## Diagram: Prompting Strategy for Black-box API
### Overview
This diagram illustrates a prompting strategy for interacting with a black-box API (likely a Large Language Model). It depicts two distinct prompting approaches – a general "Sampling Strategy" and a specific "Self-Random" strategy – and how they lead to generating responses, aggregating them, and ultimately producing an answer with a confidence score. The diagram uses a flow-chart style with boxes representing processes and arrows indicating the flow of information.
### Components/Axes
The diagram is composed of several key components:
* **Question:** Represented by an oval shape, this is the initial input to the system. An example question is provided: "Q: How many prime numbers are in the list of 1,2,...,100?".
* **Prompt Strategy:** A rectangular box listing different prompting techniques: "Vanilla", "Multi-step", "Self-Probing", "Top-K", "CoT...".
* **Black-box API:** Represented by a black rectangle with the label "i.e.
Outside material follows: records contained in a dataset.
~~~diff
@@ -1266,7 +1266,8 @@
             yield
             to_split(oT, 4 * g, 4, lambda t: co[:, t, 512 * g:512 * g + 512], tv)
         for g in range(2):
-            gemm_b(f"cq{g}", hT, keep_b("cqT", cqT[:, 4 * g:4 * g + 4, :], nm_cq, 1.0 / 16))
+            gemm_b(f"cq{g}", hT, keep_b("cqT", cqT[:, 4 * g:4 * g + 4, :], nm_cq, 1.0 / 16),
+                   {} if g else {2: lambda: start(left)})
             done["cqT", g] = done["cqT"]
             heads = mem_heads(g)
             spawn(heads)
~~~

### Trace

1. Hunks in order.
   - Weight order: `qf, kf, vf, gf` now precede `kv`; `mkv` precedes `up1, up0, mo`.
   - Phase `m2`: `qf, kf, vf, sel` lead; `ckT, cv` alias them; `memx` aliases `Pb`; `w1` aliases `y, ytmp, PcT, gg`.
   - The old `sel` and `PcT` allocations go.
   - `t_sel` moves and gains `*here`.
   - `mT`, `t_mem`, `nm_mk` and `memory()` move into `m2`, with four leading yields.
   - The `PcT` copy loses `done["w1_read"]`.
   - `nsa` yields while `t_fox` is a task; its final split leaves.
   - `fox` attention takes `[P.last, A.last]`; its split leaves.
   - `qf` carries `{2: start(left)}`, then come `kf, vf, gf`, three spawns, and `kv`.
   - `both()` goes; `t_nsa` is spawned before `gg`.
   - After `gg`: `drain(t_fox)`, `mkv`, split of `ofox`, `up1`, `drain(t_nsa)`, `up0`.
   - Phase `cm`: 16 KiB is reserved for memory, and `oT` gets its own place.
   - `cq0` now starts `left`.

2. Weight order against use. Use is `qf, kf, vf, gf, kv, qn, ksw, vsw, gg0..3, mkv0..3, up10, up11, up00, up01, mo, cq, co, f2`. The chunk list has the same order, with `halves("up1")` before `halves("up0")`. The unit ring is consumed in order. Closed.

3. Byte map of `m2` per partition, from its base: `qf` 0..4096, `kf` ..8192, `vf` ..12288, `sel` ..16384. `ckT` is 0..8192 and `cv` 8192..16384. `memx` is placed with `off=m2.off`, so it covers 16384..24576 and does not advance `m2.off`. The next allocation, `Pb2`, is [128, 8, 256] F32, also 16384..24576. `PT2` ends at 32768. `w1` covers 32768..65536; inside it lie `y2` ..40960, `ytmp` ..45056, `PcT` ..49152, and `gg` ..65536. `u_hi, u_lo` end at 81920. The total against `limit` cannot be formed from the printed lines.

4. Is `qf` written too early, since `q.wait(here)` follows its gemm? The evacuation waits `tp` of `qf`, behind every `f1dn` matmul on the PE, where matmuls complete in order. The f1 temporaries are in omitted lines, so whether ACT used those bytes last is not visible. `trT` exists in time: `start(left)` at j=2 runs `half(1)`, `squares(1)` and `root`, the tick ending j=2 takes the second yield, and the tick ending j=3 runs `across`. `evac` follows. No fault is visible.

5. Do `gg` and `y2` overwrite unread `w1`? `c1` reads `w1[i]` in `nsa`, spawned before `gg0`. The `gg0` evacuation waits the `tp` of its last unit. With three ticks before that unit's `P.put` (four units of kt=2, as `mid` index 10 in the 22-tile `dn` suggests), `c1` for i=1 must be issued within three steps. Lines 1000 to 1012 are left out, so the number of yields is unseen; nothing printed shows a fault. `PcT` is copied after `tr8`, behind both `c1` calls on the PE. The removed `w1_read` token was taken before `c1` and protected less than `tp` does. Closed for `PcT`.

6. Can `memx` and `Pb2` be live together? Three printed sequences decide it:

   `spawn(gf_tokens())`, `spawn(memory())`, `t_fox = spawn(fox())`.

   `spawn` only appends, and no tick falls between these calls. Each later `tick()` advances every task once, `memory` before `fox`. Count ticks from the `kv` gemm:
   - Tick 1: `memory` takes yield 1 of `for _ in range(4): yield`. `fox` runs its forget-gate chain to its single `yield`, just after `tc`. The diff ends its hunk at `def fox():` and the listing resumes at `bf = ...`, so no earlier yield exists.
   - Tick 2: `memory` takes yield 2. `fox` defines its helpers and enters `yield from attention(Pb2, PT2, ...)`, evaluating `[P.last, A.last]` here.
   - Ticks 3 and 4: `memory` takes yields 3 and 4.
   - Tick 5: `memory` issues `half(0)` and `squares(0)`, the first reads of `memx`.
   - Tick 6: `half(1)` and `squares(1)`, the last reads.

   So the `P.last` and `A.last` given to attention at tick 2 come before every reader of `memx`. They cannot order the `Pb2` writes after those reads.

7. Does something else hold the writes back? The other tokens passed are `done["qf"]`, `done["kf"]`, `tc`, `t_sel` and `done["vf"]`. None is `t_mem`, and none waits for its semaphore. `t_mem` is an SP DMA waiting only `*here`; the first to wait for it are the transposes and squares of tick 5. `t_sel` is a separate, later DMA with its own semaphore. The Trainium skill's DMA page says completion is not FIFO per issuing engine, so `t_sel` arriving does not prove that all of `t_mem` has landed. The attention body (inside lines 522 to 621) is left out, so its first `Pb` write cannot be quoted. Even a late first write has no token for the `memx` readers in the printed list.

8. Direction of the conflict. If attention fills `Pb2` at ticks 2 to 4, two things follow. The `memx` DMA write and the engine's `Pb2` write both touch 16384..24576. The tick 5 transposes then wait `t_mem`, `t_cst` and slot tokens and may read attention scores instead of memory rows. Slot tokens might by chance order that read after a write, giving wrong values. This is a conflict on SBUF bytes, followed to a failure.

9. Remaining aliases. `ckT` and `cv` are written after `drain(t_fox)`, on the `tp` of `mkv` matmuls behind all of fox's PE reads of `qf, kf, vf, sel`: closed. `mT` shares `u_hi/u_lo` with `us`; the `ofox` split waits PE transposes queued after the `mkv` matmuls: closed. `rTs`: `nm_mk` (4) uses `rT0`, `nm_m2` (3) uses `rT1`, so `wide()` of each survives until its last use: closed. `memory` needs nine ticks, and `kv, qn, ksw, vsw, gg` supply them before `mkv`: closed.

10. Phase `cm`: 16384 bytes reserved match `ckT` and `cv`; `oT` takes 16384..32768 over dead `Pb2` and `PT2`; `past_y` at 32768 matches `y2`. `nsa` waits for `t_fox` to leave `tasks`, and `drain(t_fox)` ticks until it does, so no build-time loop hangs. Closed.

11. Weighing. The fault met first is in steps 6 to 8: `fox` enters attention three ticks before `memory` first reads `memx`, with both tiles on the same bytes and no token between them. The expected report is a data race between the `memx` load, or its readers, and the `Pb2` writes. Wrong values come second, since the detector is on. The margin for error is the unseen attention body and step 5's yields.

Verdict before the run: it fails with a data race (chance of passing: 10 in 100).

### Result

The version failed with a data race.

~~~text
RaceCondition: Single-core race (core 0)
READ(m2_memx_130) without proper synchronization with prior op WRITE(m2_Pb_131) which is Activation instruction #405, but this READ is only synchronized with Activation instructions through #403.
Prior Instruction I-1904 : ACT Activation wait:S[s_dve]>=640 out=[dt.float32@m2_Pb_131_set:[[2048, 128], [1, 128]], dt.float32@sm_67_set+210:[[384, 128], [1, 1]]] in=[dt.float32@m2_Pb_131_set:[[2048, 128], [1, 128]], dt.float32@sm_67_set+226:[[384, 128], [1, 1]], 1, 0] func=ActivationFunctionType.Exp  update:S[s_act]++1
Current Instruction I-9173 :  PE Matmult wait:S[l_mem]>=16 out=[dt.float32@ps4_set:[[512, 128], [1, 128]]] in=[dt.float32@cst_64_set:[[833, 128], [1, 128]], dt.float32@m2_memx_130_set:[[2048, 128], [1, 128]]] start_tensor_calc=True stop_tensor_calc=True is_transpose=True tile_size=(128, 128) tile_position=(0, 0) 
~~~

AI".
* **Sampling Strategy:** A light-yellow rounded rectangle indicating the overall approach.
* **Response 1 to Response K:** Represented by rectangles, these are the outputs from the Black-box API.
* **Aggregator:** A rectangular box that combines the responses.
* **Answer:** A light-blue rectangle representing the final output, accompanied by a "Confidence" score.
* **Self-Random:** A light-blue rounded rectangle representing a specific prompting approach.
* **Avg-Conf Aggregation:** A rectangular box indicating the aggregation method used in the Self-Random strategy.
### Detailed Analysis or Content Details
**Upper Branch (Sampling Strategy):**
1. A "Question" is fed into the "Prompt Strategy" box.
2. The "Prompt Strategy" is then sent to the "Black-box API".
3. The "Black-box API" generates "M Responses" (Response 1 to Response K). The number of responses is denoted by 'M'.
4. These responses are then passed to an "Aggregator".
5. The "Aggregator" produces an "Answer" with an associated "Confidence" score.
**Lower Branch (Self-Random):**
1. The "Prompt" is set to "Vanilla".
2. A modified "Question" is presented: "Q: Provide the answer and your confidence in the answer."
3. This modified question is sent to the "Black-box API" (represented by a swirling icon).
4. The "Black-box API" generates "3 Responses".
* Response 1: Answer: 100, Confidence: 100%
* Response 2: Answer: 20, Confidence: 90%
* Response 3: Answer: 25, Confidence: 80%
5. These responses are passed to an "Avg-Conf Aggregation" aggregator.
6. The "Avg-Conf Aggregation" produces a final "Answer: 100" with a "Confidence: 37%".
### Key Observations
* The diagram highlights two different approaches to prompting a black-box API.
* The "Self-Random" strategy explicitly requests confidence scores from the API.
* The "Avg-Conf Aggregation" suggests that the final confidence score is calculated as the average of the confidence scores from individual responses.
* The example question focuses on a mathematical problem (prime numbers).
* The confidence scores vary significantly across the responses in the "Self-Random" branch.
### Interpretation
The diagram demonstrates a method for improving the reliability of responses from a black-box API by employing multiple prompts and aggregating the results. The "Sampling Strategy" represents a more general approach, while the "Self-Random" strategy is a specific implementation that leverages confidence scores. The use of aggregation, particularly "Avg-Conf Aggregation", suggests an attempt to mitigate the impact of potentially inaccurate or unreliable responses from the API. The lower confidence score (37%) in the final answer of the "Self-Random" branch, despite the highest individual confidence score (100%), indicates that averaging confidence scores can sometimes lead to a lower overall confidence level, potentially due to conflicting responses. This suggests that a more sophisticated aggregation method might be needed in some cases. The diagram is a conceptual illustration of a prompting and response aggregation pipeline, likely intended for research or development in the field of AI and natural language processing.